[To do] Hunt for the word "noise" across the entries below, copying each line that holds it.

[Recorded data]

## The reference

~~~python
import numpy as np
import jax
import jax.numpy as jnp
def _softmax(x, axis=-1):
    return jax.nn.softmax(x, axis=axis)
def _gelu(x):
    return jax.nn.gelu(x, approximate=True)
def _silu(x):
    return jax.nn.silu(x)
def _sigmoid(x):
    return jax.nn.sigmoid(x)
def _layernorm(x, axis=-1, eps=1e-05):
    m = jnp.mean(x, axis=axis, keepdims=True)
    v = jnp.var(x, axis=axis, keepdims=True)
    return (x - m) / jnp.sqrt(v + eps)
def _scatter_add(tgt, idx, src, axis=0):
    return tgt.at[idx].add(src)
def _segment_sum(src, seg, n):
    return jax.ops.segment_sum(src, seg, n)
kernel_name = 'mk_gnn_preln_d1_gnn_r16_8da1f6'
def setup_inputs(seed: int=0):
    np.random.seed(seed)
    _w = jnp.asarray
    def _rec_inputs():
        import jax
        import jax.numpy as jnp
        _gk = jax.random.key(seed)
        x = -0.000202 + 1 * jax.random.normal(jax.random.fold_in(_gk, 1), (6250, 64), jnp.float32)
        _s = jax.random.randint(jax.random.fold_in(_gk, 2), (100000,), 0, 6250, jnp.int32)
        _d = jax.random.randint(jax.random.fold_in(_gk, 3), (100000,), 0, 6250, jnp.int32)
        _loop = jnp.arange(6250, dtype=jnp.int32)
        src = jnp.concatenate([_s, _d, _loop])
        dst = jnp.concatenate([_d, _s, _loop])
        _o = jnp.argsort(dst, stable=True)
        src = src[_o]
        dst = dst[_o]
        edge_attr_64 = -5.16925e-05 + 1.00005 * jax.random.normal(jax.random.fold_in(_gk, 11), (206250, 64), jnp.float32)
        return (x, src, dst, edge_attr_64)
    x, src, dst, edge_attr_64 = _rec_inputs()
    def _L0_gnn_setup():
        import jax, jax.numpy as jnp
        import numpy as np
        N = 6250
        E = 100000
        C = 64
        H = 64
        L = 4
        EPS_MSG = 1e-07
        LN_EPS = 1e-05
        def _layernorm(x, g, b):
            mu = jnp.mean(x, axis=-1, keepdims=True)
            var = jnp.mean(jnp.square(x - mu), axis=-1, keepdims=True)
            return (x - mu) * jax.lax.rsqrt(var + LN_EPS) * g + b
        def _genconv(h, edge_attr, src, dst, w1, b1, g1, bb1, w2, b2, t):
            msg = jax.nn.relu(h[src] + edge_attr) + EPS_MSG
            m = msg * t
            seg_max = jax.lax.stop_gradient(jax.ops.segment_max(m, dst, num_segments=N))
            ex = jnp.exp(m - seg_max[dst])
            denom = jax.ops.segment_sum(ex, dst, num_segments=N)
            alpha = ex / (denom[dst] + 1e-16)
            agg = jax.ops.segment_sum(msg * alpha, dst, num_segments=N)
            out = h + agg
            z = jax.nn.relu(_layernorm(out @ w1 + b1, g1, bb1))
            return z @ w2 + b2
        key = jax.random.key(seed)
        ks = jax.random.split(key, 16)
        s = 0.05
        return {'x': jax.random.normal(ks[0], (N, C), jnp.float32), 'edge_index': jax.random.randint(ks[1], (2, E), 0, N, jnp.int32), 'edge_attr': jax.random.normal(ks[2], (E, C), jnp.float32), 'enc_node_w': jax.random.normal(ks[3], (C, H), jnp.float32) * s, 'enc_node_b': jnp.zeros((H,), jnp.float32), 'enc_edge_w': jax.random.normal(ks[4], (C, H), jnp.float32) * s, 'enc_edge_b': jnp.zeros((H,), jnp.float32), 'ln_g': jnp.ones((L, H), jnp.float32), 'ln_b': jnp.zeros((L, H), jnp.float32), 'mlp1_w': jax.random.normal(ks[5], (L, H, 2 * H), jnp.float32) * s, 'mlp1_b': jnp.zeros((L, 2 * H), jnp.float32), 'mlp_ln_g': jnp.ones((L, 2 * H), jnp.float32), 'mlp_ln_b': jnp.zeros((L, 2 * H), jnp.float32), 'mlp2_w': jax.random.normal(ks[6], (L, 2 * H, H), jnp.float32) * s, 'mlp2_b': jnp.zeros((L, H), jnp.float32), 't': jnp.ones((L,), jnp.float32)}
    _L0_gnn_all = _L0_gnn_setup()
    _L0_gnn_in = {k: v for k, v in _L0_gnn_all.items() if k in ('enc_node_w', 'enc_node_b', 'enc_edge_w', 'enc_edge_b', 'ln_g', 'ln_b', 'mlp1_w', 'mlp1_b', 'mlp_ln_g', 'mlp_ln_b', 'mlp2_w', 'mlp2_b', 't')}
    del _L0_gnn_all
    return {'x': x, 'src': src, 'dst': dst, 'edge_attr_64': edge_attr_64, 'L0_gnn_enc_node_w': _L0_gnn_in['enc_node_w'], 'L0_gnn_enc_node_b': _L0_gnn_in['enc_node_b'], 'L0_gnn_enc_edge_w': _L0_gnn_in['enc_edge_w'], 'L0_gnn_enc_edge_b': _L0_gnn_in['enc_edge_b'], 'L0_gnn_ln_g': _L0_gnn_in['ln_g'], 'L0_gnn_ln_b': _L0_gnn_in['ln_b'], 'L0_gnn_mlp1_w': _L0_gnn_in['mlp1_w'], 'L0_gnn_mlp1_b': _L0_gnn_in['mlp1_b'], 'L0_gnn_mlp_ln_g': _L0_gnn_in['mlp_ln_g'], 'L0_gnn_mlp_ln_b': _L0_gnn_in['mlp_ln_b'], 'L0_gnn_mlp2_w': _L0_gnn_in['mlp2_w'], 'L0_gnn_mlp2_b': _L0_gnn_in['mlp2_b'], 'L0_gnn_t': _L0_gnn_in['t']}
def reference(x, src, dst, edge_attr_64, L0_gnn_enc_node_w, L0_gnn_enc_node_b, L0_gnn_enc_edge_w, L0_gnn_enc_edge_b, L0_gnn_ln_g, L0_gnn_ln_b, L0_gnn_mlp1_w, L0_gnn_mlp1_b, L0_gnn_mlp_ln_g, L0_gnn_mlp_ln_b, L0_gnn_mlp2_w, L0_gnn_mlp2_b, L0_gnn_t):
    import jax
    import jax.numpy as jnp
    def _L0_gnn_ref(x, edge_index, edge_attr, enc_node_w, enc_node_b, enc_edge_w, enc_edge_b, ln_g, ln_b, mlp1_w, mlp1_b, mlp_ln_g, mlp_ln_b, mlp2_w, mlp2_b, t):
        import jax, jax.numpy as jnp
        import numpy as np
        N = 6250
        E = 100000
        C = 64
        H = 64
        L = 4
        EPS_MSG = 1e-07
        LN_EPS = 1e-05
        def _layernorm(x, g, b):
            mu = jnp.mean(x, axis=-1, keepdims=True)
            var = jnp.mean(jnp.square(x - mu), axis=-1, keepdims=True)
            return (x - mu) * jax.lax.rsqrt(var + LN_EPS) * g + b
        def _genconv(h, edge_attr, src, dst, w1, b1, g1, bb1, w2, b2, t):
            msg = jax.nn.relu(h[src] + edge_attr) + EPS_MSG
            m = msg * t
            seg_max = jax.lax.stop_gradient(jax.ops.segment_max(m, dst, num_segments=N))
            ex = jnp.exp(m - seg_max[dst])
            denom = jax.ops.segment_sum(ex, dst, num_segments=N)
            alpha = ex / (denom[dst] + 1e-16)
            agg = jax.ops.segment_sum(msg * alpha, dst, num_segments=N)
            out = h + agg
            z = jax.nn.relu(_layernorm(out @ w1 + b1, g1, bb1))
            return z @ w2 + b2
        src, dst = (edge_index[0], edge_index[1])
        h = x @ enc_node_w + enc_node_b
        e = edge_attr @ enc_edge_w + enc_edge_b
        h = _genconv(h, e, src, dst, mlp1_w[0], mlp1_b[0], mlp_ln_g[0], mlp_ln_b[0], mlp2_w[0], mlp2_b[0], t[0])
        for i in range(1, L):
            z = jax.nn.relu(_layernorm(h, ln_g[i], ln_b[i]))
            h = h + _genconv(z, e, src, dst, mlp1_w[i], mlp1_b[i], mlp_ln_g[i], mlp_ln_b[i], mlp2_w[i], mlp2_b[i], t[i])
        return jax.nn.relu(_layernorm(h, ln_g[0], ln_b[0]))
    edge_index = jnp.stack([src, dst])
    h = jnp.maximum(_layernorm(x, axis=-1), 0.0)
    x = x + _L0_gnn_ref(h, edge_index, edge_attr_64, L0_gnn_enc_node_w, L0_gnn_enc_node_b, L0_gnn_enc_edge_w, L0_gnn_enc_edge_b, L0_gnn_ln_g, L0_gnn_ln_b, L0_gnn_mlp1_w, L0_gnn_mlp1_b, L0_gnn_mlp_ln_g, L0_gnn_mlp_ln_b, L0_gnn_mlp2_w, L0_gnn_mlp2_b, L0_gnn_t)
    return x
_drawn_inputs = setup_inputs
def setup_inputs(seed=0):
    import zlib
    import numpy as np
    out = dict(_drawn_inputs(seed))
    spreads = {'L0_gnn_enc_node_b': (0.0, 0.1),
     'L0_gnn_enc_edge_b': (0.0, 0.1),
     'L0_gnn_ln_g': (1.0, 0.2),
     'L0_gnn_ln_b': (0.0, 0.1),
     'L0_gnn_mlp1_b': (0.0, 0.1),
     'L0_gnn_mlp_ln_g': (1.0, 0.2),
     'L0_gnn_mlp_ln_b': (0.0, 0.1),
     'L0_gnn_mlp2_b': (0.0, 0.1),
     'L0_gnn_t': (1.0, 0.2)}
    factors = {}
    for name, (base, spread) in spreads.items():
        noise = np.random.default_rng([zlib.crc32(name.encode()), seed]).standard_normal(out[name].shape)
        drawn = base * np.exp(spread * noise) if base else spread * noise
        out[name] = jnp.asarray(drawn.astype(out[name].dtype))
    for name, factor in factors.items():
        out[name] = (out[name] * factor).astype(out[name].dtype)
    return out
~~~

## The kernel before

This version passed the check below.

[Answer to this problem]
        noise = np.random.default_rng([zlib.crc32(name.encode()), seed]).standard_normal(out[name].shape)
        drawn = base * np.exp(spread * noise) if base else spread * noise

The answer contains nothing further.